Her stepbrother replied, rather stiffly, that he was.

“Take me sometime,” she teased. “Come on!”

“No!” he said, scandalized. “You know nice women don’t go to pachinko parlors!”

“You could be my chaperone. It would be fun.”

“No, no,” he said, shaking his head grimly. “It wouldn’t be proper.” But exercising this masculine authority had revived his confidence; before long he was bragging again about business.

Long ago, Teinosuke Kobayashi had wielded great power within the family. As a child he had been instinctively clever about leveraging his position as a sick, motherless boy. When his stepmother disciplined him he sought out his father and complained, knowing he would get full sympathy. For Mr. Kobayashi had finally realized that although his wife performed all her duties with conscientious effort, she was never going to love him. And he found little ways to punish her for it.

Teinosuke also had a champion in Mrs. Asaki. If he ran down the lane to tell on his stepmother, the older woman marched right over to the Kobayashi house to demand an explanation for the boy’s tears. In those days, despite the boundaries protecting her own adopted daughter, Mrs. Asaki had no qualms about meddling and keeping her sister-in-law in her place.

Yoko, several years older than her stepbrother, had watched all this and seethed. Knowing better than to confront Mrs. Asaki or her stepfather, she did all she could to make life easier for her mother. Her grades were impeccable, as was her conduct at home. She kept a sharp eye on Teinosuke. She itched to punish him in private, but that would have created even more trouble for her mother.

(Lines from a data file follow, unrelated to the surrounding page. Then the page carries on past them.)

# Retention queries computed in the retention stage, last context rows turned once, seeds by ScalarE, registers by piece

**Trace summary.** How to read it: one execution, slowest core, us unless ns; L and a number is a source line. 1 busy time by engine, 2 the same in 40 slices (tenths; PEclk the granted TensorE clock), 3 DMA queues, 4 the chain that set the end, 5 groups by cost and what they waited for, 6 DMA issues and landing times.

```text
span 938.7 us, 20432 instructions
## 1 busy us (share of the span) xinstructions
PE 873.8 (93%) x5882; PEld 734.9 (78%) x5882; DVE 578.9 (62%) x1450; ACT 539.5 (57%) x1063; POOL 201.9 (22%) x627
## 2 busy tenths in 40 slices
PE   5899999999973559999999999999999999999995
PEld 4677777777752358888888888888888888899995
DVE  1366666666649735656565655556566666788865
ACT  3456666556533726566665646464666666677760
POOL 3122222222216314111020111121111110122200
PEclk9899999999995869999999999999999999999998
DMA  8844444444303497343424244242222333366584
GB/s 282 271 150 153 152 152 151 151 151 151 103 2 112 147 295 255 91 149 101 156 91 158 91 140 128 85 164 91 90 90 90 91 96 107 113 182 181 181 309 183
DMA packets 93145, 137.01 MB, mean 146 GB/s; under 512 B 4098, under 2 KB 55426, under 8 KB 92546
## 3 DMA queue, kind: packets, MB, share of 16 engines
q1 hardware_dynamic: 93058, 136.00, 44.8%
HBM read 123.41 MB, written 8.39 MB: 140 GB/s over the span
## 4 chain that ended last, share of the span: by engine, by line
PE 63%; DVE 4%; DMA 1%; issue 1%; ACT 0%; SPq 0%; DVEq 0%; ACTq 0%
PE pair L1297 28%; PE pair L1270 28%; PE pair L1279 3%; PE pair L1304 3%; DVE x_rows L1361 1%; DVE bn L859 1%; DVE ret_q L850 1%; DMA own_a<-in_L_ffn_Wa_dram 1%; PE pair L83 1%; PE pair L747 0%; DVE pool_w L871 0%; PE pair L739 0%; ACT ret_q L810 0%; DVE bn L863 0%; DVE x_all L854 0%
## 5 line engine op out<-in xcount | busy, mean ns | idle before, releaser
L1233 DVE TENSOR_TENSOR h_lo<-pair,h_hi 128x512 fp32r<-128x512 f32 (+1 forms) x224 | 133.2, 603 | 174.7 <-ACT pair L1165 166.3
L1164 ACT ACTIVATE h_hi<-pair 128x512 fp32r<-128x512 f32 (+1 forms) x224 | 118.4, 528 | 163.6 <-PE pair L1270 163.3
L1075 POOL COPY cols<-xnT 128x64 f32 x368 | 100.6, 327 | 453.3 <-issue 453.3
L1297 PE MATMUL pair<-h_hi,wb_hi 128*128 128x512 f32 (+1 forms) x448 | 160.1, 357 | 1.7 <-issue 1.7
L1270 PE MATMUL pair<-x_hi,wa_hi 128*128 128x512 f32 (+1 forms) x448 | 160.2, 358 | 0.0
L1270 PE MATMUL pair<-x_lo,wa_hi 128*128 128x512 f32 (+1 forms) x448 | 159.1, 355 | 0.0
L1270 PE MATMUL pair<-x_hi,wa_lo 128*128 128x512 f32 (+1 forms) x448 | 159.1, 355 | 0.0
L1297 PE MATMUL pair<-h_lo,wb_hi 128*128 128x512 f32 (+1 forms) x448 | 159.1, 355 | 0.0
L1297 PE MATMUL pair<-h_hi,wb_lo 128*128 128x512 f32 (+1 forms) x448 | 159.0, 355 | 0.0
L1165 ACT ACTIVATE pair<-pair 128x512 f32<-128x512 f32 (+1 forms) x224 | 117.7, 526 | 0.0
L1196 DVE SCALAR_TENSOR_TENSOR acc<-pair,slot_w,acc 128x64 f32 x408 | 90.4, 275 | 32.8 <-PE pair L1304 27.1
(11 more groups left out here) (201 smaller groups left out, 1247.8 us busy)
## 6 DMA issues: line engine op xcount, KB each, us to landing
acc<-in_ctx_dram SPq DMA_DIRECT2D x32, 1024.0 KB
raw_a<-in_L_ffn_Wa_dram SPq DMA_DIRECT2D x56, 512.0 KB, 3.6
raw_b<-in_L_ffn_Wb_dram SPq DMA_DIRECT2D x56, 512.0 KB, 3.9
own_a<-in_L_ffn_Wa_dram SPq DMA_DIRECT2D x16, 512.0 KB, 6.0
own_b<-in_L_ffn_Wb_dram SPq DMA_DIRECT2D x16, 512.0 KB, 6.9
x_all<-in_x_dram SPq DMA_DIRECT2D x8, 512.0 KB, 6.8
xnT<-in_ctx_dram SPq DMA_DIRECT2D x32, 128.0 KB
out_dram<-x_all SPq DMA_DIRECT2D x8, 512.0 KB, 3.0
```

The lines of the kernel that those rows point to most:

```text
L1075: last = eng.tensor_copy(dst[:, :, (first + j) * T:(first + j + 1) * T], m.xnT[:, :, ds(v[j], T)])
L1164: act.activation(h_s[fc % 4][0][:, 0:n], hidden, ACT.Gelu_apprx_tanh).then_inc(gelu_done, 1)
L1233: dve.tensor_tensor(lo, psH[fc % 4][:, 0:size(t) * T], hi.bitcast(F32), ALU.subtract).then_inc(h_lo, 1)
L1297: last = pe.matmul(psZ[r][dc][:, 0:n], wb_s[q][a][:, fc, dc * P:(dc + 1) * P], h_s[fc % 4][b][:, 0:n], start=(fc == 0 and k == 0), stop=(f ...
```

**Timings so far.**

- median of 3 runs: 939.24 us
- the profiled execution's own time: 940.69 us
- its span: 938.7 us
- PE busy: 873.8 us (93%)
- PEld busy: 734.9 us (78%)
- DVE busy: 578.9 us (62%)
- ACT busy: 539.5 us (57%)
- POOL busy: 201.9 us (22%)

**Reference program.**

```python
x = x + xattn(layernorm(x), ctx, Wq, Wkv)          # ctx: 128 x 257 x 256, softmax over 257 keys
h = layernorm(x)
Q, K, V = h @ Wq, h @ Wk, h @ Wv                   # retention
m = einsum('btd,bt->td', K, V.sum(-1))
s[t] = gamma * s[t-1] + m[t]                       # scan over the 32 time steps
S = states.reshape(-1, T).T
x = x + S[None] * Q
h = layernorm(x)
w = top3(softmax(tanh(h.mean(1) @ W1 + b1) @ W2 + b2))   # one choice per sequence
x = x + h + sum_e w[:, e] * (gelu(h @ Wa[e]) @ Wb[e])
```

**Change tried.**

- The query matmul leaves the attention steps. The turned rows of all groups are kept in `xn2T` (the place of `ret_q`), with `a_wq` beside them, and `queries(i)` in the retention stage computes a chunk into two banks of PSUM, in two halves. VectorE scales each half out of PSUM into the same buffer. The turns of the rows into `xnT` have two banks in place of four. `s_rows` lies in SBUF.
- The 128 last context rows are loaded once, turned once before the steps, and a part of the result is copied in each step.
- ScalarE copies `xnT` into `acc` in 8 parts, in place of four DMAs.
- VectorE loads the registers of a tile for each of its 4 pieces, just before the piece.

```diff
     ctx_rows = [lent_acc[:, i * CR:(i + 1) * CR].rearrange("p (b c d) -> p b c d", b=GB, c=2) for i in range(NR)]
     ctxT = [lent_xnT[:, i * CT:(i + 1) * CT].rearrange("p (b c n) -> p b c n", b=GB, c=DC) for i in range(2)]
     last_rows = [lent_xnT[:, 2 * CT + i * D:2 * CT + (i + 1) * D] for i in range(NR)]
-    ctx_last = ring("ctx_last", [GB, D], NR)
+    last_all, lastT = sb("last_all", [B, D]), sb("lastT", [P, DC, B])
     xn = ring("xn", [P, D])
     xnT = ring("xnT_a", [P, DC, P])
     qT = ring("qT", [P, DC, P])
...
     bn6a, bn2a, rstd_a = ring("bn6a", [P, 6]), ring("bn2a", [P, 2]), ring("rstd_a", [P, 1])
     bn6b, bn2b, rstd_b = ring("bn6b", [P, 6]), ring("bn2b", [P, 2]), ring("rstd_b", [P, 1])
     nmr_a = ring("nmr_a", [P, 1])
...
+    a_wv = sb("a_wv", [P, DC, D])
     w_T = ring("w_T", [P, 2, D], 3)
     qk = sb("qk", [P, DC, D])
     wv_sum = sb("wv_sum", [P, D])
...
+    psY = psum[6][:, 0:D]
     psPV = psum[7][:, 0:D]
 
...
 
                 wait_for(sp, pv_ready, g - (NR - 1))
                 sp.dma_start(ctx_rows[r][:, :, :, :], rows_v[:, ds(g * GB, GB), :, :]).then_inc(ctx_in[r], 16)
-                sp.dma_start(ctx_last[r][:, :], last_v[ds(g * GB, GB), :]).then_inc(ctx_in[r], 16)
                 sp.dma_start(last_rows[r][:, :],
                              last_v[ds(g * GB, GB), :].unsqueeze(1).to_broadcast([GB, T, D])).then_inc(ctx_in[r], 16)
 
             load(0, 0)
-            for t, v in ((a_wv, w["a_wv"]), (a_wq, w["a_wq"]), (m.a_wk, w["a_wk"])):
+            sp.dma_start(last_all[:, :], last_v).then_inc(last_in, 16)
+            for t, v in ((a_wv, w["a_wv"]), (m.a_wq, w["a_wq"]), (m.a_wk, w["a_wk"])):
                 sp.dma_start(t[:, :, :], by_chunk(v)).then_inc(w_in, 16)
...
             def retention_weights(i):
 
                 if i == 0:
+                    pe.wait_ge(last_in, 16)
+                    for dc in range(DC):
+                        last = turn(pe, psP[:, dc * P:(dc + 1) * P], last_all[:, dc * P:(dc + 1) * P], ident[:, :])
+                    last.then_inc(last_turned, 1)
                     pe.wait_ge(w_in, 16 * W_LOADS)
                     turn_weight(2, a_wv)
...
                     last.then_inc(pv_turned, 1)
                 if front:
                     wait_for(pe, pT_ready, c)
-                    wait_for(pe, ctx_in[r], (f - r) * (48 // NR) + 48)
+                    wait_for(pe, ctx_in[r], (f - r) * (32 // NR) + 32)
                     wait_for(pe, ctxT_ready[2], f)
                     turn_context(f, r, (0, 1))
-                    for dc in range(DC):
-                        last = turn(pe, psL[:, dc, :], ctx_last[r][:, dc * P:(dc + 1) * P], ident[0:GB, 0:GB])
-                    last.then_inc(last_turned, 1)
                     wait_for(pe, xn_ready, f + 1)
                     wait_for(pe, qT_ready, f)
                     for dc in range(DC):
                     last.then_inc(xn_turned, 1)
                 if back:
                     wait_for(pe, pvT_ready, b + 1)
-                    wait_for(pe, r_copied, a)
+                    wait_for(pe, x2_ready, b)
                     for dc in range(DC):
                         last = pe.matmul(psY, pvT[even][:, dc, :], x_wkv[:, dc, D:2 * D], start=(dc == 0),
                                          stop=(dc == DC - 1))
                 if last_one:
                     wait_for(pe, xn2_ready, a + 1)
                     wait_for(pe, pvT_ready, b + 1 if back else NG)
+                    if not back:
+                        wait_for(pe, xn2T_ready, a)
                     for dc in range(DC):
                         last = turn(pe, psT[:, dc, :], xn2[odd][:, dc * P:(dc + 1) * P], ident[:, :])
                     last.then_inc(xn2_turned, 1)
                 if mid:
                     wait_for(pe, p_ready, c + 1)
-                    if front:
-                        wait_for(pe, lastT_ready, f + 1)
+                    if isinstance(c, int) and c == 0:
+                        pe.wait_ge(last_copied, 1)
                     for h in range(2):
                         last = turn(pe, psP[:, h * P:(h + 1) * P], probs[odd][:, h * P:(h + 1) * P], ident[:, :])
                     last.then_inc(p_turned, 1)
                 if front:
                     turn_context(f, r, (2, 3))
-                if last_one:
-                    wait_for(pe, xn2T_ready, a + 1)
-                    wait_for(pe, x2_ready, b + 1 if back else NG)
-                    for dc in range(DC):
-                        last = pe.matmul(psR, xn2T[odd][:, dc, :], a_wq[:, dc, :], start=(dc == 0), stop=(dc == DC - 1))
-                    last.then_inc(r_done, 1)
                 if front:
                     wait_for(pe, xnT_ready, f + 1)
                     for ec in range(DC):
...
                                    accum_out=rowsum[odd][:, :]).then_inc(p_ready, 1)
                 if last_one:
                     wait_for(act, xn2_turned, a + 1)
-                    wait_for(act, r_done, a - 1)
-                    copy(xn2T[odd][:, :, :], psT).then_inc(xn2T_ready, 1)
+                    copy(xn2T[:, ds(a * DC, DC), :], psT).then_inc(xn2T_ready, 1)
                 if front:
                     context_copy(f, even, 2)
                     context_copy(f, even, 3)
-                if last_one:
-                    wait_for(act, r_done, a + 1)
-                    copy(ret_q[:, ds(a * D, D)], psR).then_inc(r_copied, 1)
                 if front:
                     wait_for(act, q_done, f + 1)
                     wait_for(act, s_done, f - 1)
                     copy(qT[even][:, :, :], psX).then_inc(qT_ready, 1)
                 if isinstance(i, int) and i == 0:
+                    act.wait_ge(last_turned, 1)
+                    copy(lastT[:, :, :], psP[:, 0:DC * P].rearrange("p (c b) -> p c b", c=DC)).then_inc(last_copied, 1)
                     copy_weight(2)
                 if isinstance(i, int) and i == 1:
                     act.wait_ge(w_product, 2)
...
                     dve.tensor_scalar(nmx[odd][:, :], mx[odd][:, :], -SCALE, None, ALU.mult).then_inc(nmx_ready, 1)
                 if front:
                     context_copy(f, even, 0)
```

Sarah had little sense of how hard those years had been for her grandmother. But she did understand that time had brought about a gradual power shift. She felt great sympathy for her uncle. Apparently her mother did too; her stepbrother’s reduced position brought out a noblesse oblige that was so warm and natural, so heartfelt, that even Sarah fell under its spell. Of course Mrs. Rexford was capable of putting on an act. And yet-the girl was sure of it-there was genuine kindness there, a kindness that belied or at least balanced out her earlier disparaging remarks.

“Remember that time, Tei-kun,” Mrs. Rexford was saying, “when you ate three bowls of noodle soup at one sitting? Aaa, those were the days, weren’t they?”

“They were, Big Sister,” he said. Sarah was moved by his childish honorific.

After a leisurely lunch, Teinosuke took his leave. He ruffled Sarah’s hair before stepping down into the vestibule. He had always been a kind uncle.

Afterward, washing dishes in the kitchen, Mrs. Rexford gave a snort of laughter. “Good Lord!” she said. “Will he ever stop putting on airs.” But she didn’t seem bothered. In fact, she seemed quite cheerful.